§ Data under study:
────

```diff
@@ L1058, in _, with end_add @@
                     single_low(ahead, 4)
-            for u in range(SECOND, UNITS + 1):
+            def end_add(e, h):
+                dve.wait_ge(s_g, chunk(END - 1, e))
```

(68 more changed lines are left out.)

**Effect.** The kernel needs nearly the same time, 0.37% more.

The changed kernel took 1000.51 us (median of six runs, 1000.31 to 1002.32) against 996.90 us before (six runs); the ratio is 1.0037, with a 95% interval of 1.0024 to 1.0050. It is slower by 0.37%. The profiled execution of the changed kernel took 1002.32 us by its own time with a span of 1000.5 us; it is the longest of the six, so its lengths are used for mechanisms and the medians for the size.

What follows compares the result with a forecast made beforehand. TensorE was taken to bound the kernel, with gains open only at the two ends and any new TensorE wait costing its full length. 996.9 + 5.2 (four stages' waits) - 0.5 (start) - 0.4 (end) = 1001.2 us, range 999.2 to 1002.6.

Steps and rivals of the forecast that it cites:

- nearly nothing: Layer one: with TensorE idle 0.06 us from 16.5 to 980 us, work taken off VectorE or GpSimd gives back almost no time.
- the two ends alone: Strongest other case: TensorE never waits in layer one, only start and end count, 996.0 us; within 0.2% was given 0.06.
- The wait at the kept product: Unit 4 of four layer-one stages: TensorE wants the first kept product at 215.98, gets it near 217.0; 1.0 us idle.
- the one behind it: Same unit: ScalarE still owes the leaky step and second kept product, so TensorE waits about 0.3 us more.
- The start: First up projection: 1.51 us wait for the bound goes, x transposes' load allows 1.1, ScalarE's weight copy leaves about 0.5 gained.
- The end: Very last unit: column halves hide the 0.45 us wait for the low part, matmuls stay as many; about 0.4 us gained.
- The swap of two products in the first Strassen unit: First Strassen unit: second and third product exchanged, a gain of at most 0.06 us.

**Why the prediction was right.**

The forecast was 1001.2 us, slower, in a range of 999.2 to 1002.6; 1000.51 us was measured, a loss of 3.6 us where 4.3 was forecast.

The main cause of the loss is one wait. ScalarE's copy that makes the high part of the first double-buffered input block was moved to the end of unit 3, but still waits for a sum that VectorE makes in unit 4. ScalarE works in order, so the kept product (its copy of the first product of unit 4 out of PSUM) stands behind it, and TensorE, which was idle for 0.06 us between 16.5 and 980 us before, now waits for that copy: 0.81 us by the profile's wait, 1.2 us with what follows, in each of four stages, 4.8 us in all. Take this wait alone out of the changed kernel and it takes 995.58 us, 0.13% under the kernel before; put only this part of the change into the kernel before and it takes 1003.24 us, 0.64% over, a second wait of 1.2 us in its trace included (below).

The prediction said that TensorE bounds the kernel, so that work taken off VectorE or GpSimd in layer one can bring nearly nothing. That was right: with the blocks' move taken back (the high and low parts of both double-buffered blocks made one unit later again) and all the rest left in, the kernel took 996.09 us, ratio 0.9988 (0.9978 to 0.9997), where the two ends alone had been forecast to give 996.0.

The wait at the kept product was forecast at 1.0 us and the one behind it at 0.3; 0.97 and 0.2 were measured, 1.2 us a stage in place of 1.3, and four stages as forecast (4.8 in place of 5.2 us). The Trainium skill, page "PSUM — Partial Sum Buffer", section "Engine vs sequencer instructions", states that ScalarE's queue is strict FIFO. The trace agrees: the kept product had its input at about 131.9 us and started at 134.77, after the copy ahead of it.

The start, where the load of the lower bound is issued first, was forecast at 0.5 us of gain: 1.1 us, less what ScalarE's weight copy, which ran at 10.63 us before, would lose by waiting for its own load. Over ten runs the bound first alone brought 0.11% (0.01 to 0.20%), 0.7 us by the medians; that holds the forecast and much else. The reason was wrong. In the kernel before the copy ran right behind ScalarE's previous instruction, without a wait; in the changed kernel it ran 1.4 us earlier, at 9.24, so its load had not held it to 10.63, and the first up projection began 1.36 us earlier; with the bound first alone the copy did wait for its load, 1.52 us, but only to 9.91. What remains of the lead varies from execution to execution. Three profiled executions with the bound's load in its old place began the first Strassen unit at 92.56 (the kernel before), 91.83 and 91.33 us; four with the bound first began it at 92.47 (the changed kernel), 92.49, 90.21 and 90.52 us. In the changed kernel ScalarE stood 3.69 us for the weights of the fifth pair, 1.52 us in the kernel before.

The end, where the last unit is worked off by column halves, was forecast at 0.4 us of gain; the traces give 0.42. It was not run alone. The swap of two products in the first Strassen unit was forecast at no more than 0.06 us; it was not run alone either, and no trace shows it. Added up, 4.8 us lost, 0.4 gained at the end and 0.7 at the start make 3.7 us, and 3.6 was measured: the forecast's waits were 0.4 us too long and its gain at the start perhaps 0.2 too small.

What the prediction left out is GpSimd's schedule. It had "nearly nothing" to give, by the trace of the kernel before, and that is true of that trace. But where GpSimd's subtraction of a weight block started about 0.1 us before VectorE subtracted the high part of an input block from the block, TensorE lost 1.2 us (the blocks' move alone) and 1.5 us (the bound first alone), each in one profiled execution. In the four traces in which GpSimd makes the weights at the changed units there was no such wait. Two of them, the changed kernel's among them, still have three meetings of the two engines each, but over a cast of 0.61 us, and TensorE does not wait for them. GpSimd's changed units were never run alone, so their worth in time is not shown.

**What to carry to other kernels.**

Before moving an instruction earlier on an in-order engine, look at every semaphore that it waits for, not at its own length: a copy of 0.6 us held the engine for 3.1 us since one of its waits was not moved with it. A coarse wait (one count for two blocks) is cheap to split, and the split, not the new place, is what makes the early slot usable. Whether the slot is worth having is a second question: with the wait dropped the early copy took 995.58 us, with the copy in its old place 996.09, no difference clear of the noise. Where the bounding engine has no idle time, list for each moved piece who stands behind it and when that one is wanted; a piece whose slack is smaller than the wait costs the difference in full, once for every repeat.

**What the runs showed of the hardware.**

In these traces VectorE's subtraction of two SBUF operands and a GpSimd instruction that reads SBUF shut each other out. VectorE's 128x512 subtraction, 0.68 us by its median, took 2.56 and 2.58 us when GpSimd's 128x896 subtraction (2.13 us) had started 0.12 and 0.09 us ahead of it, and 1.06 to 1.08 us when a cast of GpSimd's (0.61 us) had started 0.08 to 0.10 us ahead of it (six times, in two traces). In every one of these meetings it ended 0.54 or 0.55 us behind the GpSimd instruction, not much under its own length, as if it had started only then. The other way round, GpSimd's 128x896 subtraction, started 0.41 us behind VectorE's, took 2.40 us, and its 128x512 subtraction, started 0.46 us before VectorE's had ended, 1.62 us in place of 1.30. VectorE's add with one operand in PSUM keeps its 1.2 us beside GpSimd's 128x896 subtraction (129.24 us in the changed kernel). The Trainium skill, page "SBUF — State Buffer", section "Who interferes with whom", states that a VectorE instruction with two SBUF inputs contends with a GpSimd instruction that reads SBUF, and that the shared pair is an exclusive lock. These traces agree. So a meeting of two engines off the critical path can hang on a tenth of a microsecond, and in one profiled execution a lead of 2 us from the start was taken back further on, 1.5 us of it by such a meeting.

────

§ Prompt:
Look above for the line holding "- the one behind" and the line holding "The forecast was", then output exactly those two lines and every line between them, nothing more.

§ Result for this exercise:
- the one behind it: Same unit: ScalarE still owes the leaky step and second kept product, so TensorE waits about 0.3 us more.
- The start: First up projection: 1.51 us wait for the bound goes, x transposes' load allows 1.1, ScalarE's weight copy leaves about 0.5 gained.
- The end: Very last unit: column halves hide the 0.45 us wait for the low part, matmuls stay as many; about 0.4 us gained.
- The swap of two products in the first Strassen unit: First Strassen unit: second and third product exchanged, a gain of at most 0.06 us.

**Why the prediction was right.**

The forecast was 1001.2 us, slower, in a range of 999.2 to 1002.6; 1000.51 us was measured, a loss of 3.6 us where 4.3 was forecast.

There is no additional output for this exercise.